Eric Brown:I'm gonna use this in my next argument at home with my wife, right? Where it's like I'm constantly I'm like, yo, you're in a different uh dimension here. That's the best case.
Bill Harris:So maybe that's you know, lending some credence to uh to this yo, so it's funny you should say that because that's exactly kind of where some of these arguments are going. They're drifting off into quantum memories. Um and the theory that the theory that you actually never really die because at every juncture in your life, you like Schroeder's cat, you either live or you die. And so a version of yourself will live in perpetuity as it always junctures off. And so you'll die an infinite number of times, but there's always another one of you out there in some type of an alternate universe.
Eric Brown:Why did why did they shut it down if they found something interesting?

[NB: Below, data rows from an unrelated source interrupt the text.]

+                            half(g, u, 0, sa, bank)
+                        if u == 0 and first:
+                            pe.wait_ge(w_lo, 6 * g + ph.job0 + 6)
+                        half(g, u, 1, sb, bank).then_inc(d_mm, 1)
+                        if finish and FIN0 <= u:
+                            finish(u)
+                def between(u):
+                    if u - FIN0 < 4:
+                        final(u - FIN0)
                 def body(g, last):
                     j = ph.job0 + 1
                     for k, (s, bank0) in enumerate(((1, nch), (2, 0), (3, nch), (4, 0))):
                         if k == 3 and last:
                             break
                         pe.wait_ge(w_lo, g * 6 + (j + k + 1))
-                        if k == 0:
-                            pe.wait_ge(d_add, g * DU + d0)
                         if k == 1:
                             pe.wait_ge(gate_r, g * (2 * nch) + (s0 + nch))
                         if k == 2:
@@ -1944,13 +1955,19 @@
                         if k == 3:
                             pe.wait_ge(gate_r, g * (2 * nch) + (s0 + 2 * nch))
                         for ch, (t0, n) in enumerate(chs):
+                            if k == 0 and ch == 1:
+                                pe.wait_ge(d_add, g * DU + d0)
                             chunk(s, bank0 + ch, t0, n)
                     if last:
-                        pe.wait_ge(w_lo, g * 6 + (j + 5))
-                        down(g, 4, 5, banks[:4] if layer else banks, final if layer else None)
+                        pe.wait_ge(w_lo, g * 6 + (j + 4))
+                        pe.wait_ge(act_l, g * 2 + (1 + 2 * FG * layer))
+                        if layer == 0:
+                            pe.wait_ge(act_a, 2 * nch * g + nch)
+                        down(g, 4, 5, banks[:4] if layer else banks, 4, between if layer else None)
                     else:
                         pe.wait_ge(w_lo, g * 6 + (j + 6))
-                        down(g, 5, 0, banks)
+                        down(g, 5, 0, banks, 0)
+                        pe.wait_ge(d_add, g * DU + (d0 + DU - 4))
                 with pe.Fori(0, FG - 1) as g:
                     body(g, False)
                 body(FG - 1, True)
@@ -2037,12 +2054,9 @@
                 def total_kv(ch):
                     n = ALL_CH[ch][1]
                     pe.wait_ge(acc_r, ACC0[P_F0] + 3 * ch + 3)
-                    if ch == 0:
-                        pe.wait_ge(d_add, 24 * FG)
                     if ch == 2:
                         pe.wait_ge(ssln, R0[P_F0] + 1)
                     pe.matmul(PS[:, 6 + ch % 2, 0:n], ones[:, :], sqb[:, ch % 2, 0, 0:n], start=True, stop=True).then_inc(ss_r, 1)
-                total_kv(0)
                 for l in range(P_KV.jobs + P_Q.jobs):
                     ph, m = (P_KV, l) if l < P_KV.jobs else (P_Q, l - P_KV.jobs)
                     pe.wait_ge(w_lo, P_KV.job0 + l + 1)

Bill Harris:They didn't understand the results. Um so they they um it the results that they got from their quantum machine uh did not correlate with their understanding of physics. Or they just didn't like what they got back.
Joshua Schmidt:All right, moving on to clip number three. Our next clip, we're jumping back in time to episode 75 with Alex Bratton from LexTech. Now, Alex came on to talk about something every business is dealing with right now: AI integration. And here's the thing companies are racing to adopt AI tools faster than they're thinking about the security implications. Alex breaks down why businesses need to pump the brakes and actually think through the ramifications of integrating AI before it's too late.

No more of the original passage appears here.